Post by nobspeople »

[Replying to Purple Knight in post #9]
Perfect teams don't make mistakes.
With people involved there are no perfect teams if perfect means mistake free
“You know it in your gut sooner than your head can catch up,” she says.
I fail to see how this pertains to many bosses that taking more harsh stances against honest mistakes than they do against deliberate sabotage of others. I doubt I ever will see it. But there is water on Mars, so..... :?:
I tend to go for 2, that is, if it's not made-up.
To (ironically?) each their own!
But if it's 2, we do have to ask, is it morally wrong for God to be a jerk?

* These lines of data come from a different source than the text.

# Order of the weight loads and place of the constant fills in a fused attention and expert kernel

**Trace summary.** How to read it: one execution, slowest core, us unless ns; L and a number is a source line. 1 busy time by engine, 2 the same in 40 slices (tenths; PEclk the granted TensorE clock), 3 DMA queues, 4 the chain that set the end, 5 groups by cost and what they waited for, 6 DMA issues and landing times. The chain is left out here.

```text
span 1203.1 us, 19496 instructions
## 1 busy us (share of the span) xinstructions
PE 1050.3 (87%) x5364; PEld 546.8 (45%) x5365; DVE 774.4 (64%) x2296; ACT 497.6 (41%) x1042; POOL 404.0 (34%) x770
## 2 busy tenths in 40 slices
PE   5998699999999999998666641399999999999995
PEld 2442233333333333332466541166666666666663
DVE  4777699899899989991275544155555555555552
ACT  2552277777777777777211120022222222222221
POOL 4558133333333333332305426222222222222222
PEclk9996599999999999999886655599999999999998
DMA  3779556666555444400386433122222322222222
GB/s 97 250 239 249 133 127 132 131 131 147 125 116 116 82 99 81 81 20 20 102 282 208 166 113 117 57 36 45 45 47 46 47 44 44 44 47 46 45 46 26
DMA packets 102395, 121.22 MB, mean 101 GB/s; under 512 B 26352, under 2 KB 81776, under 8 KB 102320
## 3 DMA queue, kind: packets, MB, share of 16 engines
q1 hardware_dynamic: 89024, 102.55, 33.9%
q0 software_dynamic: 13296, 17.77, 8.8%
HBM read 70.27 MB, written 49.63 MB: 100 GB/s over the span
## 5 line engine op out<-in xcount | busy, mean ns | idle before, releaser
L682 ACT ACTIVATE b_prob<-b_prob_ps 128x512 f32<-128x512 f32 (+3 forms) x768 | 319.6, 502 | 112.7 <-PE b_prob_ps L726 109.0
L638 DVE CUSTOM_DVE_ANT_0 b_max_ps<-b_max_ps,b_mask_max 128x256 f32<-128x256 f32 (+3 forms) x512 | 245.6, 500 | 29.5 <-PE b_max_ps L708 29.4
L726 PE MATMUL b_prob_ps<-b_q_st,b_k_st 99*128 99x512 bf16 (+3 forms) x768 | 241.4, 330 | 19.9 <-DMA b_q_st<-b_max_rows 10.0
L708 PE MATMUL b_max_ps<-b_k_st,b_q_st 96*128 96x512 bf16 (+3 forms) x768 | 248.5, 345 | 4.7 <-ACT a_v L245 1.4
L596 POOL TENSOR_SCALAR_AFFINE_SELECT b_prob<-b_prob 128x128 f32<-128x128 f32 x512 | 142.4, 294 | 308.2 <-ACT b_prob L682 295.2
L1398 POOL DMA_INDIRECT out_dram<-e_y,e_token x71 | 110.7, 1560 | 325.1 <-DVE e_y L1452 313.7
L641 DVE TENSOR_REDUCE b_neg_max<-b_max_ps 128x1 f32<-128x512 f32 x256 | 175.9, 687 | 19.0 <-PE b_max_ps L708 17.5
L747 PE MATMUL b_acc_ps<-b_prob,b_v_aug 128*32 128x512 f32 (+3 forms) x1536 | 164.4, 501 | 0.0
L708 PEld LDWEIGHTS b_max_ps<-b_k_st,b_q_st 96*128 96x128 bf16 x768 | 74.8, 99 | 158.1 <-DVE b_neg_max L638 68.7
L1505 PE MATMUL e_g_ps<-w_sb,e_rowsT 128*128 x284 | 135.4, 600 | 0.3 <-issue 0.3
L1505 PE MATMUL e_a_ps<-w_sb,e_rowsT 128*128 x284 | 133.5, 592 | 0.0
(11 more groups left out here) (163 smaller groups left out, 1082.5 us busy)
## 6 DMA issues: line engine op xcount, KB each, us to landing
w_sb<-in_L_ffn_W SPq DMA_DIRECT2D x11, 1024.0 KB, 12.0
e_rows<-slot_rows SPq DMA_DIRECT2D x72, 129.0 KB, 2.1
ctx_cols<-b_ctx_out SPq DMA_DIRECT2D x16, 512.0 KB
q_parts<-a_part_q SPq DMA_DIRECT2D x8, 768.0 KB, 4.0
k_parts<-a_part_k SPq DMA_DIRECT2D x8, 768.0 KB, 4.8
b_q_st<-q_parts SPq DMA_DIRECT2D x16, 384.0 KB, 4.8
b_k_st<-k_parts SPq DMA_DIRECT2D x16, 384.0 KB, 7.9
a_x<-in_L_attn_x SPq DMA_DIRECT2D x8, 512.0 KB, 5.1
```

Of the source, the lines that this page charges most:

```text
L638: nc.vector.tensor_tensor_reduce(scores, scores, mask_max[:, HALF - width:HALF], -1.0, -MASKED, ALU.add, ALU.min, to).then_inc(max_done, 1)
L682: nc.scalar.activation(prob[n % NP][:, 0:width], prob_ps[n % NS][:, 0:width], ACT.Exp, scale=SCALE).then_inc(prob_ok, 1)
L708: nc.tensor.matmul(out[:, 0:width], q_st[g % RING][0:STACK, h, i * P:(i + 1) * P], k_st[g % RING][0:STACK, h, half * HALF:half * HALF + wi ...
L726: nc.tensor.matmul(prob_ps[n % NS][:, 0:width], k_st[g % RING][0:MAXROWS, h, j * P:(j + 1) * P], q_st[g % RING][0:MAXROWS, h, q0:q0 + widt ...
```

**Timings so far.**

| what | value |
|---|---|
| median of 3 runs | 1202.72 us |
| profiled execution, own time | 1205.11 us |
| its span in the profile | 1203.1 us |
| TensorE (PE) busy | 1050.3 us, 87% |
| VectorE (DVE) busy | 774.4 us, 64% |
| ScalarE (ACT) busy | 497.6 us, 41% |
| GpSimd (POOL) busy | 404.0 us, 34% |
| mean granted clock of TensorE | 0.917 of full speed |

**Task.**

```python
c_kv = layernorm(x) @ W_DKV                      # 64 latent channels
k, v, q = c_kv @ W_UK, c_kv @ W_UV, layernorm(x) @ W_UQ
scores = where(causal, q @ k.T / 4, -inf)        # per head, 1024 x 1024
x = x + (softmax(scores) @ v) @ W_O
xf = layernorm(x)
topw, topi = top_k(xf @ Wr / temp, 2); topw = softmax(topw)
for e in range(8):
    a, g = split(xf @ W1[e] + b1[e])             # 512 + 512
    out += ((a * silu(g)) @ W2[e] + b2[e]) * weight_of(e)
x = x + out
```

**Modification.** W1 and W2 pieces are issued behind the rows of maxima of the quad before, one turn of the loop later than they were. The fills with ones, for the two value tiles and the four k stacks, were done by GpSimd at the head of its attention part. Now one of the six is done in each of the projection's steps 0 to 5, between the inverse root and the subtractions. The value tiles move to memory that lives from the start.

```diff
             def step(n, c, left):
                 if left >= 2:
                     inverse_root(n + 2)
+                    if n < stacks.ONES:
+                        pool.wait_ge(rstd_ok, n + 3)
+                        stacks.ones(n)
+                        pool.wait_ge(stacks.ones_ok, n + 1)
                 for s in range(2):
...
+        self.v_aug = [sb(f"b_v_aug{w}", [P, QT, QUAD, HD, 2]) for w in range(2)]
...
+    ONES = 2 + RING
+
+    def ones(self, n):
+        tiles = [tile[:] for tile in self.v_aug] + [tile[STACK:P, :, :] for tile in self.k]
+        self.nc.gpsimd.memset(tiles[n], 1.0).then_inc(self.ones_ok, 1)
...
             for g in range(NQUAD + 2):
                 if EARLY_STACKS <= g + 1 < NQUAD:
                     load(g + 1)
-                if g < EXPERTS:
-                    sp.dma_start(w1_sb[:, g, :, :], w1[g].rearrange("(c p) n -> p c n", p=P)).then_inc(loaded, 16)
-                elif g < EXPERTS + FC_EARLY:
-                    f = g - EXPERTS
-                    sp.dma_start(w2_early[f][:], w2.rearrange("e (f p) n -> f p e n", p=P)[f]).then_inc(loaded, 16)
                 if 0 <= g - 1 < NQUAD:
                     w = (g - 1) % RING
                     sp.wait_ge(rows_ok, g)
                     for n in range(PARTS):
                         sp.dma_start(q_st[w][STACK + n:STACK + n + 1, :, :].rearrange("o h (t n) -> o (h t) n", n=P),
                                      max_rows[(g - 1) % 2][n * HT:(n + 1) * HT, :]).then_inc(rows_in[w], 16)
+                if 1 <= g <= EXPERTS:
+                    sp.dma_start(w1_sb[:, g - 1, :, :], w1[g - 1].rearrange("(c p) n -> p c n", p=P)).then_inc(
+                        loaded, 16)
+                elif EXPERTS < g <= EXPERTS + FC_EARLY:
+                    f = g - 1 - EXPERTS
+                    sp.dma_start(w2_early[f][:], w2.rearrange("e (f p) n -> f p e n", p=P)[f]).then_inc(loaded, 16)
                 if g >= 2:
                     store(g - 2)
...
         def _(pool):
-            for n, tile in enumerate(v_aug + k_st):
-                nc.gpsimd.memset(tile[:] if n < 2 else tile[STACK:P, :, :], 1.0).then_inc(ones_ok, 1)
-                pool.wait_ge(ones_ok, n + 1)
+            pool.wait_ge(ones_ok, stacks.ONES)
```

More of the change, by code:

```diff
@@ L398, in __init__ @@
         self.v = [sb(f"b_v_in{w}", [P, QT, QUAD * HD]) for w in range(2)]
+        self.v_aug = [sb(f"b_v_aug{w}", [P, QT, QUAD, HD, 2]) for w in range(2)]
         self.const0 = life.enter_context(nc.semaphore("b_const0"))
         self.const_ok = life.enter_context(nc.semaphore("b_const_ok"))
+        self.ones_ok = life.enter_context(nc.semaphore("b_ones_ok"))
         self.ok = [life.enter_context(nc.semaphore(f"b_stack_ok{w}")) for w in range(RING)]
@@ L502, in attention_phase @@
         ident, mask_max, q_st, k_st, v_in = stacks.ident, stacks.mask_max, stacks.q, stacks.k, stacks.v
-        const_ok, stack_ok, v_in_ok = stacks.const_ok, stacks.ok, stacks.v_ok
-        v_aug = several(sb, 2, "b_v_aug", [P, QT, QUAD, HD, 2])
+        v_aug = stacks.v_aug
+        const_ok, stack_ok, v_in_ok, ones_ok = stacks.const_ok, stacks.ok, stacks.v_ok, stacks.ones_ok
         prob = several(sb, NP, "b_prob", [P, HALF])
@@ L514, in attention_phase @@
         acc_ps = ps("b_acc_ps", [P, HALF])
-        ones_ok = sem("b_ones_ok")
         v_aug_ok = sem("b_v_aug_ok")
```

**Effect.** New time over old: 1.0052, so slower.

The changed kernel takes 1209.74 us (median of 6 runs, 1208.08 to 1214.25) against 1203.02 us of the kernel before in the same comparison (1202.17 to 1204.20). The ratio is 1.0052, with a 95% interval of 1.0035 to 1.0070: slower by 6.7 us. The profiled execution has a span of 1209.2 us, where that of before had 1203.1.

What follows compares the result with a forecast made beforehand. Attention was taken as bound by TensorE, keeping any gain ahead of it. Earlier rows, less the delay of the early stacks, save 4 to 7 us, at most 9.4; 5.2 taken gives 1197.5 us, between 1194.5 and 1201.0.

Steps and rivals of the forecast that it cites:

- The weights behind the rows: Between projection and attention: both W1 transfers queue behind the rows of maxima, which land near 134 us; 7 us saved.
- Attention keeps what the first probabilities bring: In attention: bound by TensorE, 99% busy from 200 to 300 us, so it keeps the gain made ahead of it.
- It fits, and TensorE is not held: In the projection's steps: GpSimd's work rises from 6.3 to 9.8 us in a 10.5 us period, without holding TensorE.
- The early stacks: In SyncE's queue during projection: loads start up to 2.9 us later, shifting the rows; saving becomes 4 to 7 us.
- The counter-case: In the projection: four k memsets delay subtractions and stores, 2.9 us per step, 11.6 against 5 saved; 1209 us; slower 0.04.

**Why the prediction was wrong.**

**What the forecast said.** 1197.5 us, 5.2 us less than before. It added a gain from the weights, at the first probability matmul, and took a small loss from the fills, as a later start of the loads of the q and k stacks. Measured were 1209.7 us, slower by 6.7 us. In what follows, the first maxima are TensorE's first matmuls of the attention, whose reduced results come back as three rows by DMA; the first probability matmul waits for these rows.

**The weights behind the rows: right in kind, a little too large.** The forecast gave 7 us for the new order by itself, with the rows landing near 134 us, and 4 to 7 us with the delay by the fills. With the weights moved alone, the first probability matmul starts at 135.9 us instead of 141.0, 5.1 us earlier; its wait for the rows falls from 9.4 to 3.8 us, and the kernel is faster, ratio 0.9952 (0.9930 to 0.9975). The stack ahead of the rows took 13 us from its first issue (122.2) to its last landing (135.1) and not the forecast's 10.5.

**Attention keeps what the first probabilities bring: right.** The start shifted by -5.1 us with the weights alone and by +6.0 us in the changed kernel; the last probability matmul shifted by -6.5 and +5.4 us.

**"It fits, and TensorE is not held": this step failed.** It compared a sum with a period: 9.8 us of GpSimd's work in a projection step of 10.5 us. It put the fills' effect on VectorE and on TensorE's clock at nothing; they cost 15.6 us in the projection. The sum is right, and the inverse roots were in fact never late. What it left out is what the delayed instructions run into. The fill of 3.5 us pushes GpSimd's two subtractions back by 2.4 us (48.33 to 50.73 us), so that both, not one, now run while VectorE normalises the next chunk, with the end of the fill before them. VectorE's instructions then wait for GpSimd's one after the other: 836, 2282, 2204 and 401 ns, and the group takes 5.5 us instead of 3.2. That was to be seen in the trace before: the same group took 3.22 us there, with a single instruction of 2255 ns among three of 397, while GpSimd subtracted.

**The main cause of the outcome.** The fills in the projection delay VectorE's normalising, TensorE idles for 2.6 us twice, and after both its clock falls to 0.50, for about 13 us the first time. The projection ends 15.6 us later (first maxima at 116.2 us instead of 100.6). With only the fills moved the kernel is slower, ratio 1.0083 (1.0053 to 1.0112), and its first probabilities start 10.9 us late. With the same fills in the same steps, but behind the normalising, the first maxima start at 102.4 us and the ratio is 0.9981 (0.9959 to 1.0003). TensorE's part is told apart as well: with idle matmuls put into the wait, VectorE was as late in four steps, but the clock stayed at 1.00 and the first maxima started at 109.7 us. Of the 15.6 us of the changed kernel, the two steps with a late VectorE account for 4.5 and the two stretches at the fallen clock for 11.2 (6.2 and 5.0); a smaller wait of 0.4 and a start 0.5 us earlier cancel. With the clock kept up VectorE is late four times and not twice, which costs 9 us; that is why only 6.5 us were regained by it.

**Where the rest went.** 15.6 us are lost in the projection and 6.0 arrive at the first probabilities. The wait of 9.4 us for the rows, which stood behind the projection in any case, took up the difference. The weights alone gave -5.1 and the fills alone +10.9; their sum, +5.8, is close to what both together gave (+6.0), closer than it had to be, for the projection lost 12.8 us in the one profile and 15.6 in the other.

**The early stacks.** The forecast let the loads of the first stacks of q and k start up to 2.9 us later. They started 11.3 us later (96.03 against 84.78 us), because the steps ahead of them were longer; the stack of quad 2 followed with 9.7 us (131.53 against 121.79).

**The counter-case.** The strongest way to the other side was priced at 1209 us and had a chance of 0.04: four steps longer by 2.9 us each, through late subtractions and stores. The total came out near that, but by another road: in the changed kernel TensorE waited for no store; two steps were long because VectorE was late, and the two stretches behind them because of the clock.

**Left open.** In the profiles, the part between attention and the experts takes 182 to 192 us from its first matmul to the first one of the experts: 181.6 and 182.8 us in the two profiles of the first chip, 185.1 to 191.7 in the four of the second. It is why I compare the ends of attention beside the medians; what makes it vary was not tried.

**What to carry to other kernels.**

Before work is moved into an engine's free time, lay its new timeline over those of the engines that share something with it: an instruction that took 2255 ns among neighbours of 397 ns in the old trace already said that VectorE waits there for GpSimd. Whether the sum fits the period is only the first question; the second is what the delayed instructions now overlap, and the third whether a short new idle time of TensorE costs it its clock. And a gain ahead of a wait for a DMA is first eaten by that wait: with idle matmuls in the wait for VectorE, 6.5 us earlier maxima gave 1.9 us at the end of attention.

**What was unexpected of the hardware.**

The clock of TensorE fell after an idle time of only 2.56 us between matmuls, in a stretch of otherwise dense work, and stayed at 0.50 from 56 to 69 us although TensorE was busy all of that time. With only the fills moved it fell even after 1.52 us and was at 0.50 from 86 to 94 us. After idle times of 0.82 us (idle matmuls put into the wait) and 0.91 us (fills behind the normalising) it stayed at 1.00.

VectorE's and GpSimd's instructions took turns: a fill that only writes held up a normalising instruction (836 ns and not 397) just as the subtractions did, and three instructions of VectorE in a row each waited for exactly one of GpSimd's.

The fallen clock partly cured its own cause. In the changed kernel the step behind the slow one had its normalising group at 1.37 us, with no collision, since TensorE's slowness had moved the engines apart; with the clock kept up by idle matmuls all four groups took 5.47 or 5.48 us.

Or we can ask if macaroni gets larger on the moon. In other words, if god is real, what we ask is pretty much irrelevant and makes little difference to god (assuming, that is, god's 'set in its ways', as it were).
And okay, God is perfect, so he can't be wrong by definition.
Some would say. This is probably why the 'free will' concept was created: as an excuse for god.
We've all seen people support god's decision to drown an entire planet (animals, babies, women in the middle of giving birth, et al) and defend such action without ever meeting anyone part of this equation. So no matter what definitions used or questions asked, god will ALWAYS be excused by its followers.
That's fine, but I'm not perfect, so it is wrong for me to be a jerk, so God can't help me be moral.
If that works for you, great! For me, it's slightly different. And that's OK, too!
Have a great, potentially godless, day!